Building on research from the OHSU and WPSRC that demonstrated improved clinical outcomes following the implementation of a colon bundle protocol, similar colon bundle protocol will be implemented across participating PSQC institutions. [1,2] Consensus views on feasibility, published literature, and guidelines will be used to formulate a NSQIP appropriate colon bundle protocol. Using the NSQUIP data collection and risk-adjusted outcomes-based approach, this study seeks to understand the effects of such protocol on postoperative recovery and postoperative outcomes. Participation in this pilot study can help identify areas of improvement, reduce variations in practice, and measure clinical outcomes.

Project Overview:

This project builds on the bundle approach study2 which demonstrated a reduction in post-op SSIs in adult colorectal surgery patients through the use of a prescribed treatment bundle which targets pre-op, intra-op and post-op pathways and details the best utilization of antibiotics, the preparation of the surgical site, and instrument tray guidance around surgical wound closure. This project has been piloted in the Western Pediatric Surgery Research Consortium and demonstrated a positive effect.

This project’s objective is to substantially reduce the incidence of SSIs post operatively for our pediatric patients undergoing colorectal procedures with an anastomosis and abdominal closure through the use of a standard procedure checklist.

The project has a well-defined list of procedures for inclusion and a procedure bundle for standardization (below). Compliance to the checklist will be classified as low (1-4 bundle elements completed); high (5-8 bundle elements completed); or ideal (all bundle elements completed).
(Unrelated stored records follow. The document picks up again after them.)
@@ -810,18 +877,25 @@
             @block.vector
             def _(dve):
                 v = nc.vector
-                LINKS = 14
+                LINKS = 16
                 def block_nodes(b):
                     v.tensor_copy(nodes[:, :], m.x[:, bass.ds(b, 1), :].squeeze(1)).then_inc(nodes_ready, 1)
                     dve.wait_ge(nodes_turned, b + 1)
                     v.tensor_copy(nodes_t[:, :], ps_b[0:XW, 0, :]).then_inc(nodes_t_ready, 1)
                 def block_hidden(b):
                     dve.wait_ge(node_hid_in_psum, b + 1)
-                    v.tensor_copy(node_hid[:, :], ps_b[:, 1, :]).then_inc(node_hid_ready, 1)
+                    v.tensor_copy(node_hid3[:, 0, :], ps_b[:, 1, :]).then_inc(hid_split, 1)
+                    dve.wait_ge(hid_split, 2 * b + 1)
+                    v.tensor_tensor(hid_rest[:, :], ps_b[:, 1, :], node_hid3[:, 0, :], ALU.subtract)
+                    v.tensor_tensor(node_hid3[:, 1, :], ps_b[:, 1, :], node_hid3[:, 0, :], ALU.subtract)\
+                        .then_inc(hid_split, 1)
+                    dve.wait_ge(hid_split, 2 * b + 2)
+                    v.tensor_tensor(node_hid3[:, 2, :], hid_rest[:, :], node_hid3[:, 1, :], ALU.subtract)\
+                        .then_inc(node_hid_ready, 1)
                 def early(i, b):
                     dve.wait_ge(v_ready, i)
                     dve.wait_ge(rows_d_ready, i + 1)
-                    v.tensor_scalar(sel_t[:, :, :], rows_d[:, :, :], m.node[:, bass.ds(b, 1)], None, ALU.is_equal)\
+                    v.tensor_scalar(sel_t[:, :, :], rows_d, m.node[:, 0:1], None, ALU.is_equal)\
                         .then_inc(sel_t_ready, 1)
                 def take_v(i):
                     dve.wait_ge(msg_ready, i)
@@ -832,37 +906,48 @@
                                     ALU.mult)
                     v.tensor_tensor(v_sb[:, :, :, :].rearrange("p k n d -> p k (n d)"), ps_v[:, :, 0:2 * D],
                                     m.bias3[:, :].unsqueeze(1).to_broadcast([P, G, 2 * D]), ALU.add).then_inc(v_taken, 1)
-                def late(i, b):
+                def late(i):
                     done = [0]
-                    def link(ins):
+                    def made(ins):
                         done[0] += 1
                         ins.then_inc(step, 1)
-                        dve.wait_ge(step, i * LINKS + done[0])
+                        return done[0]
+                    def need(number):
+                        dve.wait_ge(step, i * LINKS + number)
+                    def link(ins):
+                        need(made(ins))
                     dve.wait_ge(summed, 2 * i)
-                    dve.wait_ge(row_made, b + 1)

Our balancing measure will be no increase in the rate of SSIs or readmissions in this patient group. Ultimately qualitative interviews may be conducted near project conclusion to collect best practices from good performers and barriers from less good performers. These qualitative findings will be collated into an implementation guide and broadly distributed. Project duration is estimated to be 18-24 months.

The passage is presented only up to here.